A standard OpenAI SDK request looks identical:

from openai import OpenAI

client = OpenAI(
    base_url="https://api.brainstormrouter.com/v1",
    api_key="br_live_...",
)

response = client.chat.completions.create(
    model="anthropic/claude-sonnet-4",
    messages=[{"role": "user", "content": "Explain circuit breakers."}],
)

But the response headers reveal what happened under the hood:

X-BR-Guardian-Status: on
X-BR-Estimated-Cost: $0.02
X-BR-Actual-Cost: $0.018
X-BR-Efficiency: 0.91
X-BR-Guardian-Overhead-Ms: 0.8

Per-request DB connection ledger (R18 hardening)

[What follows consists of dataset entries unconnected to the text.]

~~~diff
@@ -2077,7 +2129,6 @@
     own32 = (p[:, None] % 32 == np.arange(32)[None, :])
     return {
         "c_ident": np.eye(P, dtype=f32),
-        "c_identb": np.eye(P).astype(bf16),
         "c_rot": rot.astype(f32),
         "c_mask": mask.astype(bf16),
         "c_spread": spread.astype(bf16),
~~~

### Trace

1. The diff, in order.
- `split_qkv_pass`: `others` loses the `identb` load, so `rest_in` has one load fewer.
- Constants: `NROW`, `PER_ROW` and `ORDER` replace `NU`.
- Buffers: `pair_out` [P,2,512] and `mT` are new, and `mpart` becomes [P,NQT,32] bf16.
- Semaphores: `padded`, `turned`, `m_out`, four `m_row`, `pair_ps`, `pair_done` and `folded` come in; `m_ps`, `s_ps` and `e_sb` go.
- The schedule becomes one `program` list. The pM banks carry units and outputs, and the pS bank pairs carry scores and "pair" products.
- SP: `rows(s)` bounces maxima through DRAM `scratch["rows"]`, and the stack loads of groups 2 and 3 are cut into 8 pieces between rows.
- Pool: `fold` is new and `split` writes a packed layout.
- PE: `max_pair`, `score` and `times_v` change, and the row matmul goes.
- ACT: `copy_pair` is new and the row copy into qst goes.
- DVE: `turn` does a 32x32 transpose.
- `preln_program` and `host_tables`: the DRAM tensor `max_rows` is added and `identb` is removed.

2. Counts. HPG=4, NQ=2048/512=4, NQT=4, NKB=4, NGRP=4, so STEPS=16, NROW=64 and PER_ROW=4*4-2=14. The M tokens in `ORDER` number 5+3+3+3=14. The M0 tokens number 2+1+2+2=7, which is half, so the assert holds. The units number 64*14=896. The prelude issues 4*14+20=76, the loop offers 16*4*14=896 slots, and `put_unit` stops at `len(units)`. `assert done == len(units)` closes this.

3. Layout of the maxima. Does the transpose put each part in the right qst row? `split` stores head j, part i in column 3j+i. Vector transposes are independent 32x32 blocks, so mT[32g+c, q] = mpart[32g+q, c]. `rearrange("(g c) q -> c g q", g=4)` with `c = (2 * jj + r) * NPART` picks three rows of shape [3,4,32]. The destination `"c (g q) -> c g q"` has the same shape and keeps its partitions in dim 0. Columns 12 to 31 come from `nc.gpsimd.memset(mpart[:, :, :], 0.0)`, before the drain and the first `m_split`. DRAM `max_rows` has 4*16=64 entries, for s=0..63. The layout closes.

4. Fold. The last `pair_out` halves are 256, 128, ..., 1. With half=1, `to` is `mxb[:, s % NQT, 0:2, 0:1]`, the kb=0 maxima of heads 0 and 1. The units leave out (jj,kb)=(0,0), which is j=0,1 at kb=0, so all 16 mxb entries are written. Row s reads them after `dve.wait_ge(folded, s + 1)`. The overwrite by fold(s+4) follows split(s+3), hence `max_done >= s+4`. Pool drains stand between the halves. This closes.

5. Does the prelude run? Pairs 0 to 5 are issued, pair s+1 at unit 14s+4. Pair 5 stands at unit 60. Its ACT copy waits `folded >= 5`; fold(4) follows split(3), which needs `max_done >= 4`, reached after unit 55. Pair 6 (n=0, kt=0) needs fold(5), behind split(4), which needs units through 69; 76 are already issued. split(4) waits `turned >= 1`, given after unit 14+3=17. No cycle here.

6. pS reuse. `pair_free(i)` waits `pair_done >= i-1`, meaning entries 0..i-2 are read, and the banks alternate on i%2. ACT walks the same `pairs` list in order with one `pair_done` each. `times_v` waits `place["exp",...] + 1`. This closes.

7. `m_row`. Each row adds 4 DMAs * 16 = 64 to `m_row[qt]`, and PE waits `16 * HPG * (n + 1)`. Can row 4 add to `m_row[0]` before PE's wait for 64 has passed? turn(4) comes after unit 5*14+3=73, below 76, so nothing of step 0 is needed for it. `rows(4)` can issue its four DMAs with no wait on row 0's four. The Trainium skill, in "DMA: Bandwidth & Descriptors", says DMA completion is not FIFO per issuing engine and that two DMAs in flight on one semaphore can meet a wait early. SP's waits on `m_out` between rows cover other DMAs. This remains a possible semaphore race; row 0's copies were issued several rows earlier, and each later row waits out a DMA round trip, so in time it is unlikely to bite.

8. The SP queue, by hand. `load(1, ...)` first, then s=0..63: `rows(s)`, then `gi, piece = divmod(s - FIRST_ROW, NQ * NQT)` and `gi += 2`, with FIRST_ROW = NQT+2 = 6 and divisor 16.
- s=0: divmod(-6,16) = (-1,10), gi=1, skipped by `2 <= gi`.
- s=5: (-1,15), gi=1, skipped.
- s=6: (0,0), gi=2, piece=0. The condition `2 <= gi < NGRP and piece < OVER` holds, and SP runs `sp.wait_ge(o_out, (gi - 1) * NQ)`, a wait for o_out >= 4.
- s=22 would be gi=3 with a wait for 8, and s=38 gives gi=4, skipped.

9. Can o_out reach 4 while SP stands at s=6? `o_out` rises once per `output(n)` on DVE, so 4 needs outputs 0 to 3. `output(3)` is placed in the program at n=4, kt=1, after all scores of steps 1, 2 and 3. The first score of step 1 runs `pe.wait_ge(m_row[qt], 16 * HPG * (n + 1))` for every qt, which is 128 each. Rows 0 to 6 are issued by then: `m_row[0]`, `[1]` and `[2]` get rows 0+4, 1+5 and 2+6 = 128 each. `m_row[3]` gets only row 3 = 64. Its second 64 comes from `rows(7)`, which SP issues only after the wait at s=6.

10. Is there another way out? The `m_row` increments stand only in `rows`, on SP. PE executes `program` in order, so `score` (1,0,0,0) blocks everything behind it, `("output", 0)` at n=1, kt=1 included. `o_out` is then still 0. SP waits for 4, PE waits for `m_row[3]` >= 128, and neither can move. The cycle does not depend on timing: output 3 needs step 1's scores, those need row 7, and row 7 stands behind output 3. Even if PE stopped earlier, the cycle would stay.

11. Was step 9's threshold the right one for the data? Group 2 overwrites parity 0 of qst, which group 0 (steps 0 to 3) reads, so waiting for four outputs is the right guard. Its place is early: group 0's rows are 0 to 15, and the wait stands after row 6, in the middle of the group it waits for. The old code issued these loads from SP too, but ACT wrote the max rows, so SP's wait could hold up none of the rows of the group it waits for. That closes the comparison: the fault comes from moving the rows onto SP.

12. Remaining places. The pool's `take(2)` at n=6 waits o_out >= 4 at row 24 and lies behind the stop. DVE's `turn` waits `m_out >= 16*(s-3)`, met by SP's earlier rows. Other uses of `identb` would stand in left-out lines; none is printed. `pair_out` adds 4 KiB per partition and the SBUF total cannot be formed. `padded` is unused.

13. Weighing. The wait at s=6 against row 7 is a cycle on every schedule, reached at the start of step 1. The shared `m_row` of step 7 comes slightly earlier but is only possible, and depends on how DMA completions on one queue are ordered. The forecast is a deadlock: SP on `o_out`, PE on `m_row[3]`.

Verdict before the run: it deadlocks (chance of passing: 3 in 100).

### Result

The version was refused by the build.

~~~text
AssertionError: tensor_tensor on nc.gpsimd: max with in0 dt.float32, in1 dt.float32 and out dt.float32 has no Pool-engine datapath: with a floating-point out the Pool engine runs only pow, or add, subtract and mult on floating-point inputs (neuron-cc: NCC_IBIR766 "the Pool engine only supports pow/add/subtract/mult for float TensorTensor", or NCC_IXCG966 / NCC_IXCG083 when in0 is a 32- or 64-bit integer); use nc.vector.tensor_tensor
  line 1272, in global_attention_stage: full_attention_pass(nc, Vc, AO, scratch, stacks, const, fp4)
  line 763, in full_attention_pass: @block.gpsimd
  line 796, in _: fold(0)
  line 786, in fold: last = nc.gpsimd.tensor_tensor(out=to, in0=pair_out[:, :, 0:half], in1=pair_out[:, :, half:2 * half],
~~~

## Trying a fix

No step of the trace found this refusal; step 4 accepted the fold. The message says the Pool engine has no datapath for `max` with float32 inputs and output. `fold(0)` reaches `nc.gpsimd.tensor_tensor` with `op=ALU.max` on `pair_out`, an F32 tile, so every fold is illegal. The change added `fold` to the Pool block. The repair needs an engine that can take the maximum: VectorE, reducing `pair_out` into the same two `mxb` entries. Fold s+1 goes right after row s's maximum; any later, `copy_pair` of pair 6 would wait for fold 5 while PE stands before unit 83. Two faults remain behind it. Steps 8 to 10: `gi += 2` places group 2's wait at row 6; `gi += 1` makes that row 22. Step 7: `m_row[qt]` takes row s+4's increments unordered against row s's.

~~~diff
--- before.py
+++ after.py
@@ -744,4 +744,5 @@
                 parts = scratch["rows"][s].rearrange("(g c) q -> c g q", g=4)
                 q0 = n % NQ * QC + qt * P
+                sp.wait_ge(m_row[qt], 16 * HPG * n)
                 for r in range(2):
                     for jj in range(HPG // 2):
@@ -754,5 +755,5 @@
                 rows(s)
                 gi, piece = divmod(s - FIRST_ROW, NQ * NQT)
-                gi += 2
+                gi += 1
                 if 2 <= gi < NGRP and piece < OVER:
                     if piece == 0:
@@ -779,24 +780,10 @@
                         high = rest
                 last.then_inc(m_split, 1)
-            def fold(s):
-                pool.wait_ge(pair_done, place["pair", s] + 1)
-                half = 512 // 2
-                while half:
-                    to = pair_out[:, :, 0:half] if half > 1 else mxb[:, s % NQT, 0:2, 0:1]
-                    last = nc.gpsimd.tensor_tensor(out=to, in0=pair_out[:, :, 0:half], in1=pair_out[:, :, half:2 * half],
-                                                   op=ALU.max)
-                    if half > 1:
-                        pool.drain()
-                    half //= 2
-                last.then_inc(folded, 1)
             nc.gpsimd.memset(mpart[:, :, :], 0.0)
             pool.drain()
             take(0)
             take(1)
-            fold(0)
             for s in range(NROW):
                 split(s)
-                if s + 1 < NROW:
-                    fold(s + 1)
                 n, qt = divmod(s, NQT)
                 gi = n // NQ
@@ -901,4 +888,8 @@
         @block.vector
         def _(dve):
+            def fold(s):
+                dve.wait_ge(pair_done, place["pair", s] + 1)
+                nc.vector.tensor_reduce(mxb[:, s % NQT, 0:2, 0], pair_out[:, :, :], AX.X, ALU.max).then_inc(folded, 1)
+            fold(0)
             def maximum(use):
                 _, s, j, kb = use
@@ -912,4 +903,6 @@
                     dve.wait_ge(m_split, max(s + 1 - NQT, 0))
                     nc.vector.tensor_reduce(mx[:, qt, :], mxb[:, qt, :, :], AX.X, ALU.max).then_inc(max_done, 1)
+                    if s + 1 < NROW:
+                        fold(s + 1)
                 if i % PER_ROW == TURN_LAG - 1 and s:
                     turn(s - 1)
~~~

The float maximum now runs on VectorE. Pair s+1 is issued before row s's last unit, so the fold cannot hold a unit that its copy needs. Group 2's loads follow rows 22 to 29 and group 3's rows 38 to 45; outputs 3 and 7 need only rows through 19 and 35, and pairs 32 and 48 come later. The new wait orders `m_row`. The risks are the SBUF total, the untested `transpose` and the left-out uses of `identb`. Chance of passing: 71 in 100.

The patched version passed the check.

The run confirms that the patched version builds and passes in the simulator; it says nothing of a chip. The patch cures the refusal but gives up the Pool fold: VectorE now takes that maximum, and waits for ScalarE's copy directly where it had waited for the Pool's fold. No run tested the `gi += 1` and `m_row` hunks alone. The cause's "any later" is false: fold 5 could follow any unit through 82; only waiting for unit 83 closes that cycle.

The hot path's binding constraint at scale is DB connection pool occupancy per request. PR #198's load test (50 RPS, pool=50, 2 ECS tasks = 100 connections) produced 99.45% failure because each request was holding 2-3 connections simultaneously. R18 closed both contributors:

  • Auth lookupTenantStatus n+1 (PR #204): Every authenticated request fired a second DB query for tenant status, even on Redis cache hit. Fixed by JOINing tenants into lookupKeyInDb and folding tenantStatus into the Redis-cached blob. Cache-hit requests now hold 0 DB connections for auth.
  • Budget tenant-limits per-request transaction (PR #203): getTenantBudgetLimits opened a full transaction (BEGIN/SET LOCAL/SELECT/COMMIT) on every budgeted request. Fixed by mirroring the existing tenant-config.ts settingsCache pattern with a 30s in-process Map cache. Cache invalidation propagates from the PUT route so dashboard writes aren't masked.

After both fixes, a typical authenticated request holds 0 DB connections through the hot path (assuming Redis cache hits). The actual model call still uses connections downstream (cost recording, audit chain), but those release immediately and don't gate request throughput.

Redis round-trips on the hot path (R18 hardening)

Upstash Free has ~15ms RTT from us-east-1. Sequential awaited Redis calls compound directly in user-visible latency. R18 collapsed several hot-path patterns:

  • Budget recordSpend (PR #203): 6 sequential round-trips (incrbyfloat+expire pairs for per-key, daily, monthly aggregates) → single pipeline. Saves ~75ms per completion.
  • Community-tier 5-call sequence (PR #212): incr+expire+get+incr+expire collapsed into one pipeline. Saves ~75ms per community-plan request.
  • Agent reputation cold-start (PR #214): Two independent Redis GETs serialized on cache miss → Promise.all. Saves ~15-30ms on ~50% of rate-limit middleware invocations (cross-task cold cache).
  • Agent rate increment (PR #214): incr+expire serialized → pipelined; idempotent expire dropped the conditional branch.

The class-of-bug pattern: each was an awaited Redis call immediately followed by another awaited Redis call where X and Y had no data dependency. Reviewer rule going forward: every awaited Redis call immediately followed by another should be questioned for pipelining.

Semantic cache: O(partition) instead of O(total)

Semantic cache lookup was O(N) over all entries — every request paid for cosine similarity against every cached prompt, regardless of tenant. PR #213 partitioned the in-memory cache by (tenantId, model) so lookups scan only the relevant bucket. On a multi-tenant warm cache (10K entries, 1536-dim embeddings), this is the difference between ~15M float multiplications per request and ~150K. Persistence layer (pgvector) shape unchanged — only in-memory layout partitioned.

LRU eviction also went from O(N) to O(1) (PR #215) by leveraging Map's insertion-order iteration: delete + set on access moves the entry to the tail; eviction takes from the head. Same pattern landed as a reusable utility at src/utils/lru-map.ts.

The request was cost-predicted, routed through Thompson Sampling, circuit-breaker checked, quality-scored, and efficiency-calculated — all in under 2ms of added latency.